Sohn: ... und der Unternehmer bleibt Herr im Hause. Für einen Neuanfang müssen die Fabrikherren, die Beamten und Generale verschwinden. Sie waren für Kaiser und Krieg und immer gegen uns Arbeiter! Millionen von Arbeitern mussten für deren Ziele sterben.

Vater: Vergreif Dich nicht an den Beamten, Fabrikherren und Generalen.  Das wäre ein Chaos. Dann bricht die Versorgung zusammen. Wir brauchen diese Fachleute. Mit neuen Leuten, die keine Ahnung haben, würde hier alles drunter und drüber gehen. Friedrich Ebert ruft zur Ruhe und Ordnung auf. Alle müssen jetzt zusammenstehen.

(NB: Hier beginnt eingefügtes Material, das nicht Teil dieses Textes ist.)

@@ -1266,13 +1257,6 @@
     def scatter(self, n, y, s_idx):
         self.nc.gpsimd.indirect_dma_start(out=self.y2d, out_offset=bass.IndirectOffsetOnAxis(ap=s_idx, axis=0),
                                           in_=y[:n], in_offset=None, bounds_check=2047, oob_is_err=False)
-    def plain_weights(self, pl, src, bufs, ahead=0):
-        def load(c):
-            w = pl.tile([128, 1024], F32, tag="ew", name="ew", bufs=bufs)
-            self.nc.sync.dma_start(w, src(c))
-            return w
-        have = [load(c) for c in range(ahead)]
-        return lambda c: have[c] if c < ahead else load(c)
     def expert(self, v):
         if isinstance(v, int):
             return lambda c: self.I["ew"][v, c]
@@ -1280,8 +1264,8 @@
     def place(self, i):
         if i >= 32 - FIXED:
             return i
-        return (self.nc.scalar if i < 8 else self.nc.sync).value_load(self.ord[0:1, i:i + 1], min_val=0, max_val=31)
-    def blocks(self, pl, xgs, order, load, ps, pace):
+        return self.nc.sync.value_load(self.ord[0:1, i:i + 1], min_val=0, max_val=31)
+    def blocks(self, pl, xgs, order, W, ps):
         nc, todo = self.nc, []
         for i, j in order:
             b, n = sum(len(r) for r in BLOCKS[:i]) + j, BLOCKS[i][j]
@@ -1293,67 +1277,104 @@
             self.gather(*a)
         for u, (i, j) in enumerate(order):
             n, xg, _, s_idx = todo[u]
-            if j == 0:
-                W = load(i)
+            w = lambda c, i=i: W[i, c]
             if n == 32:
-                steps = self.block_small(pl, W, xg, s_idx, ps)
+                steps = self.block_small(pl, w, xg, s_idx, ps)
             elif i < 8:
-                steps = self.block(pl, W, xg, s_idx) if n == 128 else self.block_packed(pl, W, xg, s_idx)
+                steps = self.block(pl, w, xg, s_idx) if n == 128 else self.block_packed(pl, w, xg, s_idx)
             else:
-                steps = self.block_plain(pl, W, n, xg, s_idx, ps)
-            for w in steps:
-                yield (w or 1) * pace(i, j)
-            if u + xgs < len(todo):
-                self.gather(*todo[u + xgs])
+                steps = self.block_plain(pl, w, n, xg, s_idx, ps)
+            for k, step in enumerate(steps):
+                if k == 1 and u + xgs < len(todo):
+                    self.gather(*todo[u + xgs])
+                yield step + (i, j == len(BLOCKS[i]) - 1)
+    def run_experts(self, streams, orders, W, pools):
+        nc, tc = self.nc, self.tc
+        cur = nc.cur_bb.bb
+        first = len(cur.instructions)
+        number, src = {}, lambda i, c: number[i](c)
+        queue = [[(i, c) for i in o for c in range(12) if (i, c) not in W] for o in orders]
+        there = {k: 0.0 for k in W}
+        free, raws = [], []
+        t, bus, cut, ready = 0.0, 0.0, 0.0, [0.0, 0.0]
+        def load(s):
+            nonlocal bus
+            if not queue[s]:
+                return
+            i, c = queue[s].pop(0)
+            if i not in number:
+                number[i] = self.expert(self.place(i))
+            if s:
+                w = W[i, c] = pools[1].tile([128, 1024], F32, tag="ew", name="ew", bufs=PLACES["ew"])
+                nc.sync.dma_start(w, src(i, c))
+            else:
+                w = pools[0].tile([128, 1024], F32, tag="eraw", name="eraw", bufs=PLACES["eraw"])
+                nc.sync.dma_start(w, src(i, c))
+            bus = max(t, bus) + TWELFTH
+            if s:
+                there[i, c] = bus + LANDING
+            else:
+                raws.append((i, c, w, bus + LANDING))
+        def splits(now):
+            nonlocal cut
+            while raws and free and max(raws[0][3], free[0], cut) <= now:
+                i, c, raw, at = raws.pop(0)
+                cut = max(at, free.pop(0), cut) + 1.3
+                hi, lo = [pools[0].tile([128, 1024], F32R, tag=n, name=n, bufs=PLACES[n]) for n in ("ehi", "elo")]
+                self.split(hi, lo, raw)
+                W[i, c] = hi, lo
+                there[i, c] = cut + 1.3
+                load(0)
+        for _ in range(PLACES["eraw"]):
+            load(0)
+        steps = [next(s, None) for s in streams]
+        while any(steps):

Sohn: Nicht Zusammenarbeit mit Militär und Fabrikherren, sondern Kampf, Vater! Hier hat Karl Liebknecht recht. Nur wenn die Arbeiter das sagen in Deutschland bekommen, wird die Zukunft besser. Wer nicht kämpft, hat schon verloren.

Vater: Das ist doch Unsinn! Alle Deutschen, ob Arbeiter, Unternehmer, General oder Beamter müssen gemeinsam die Karre aus dem Dreck ziehen. Die Vernunft muss siegen.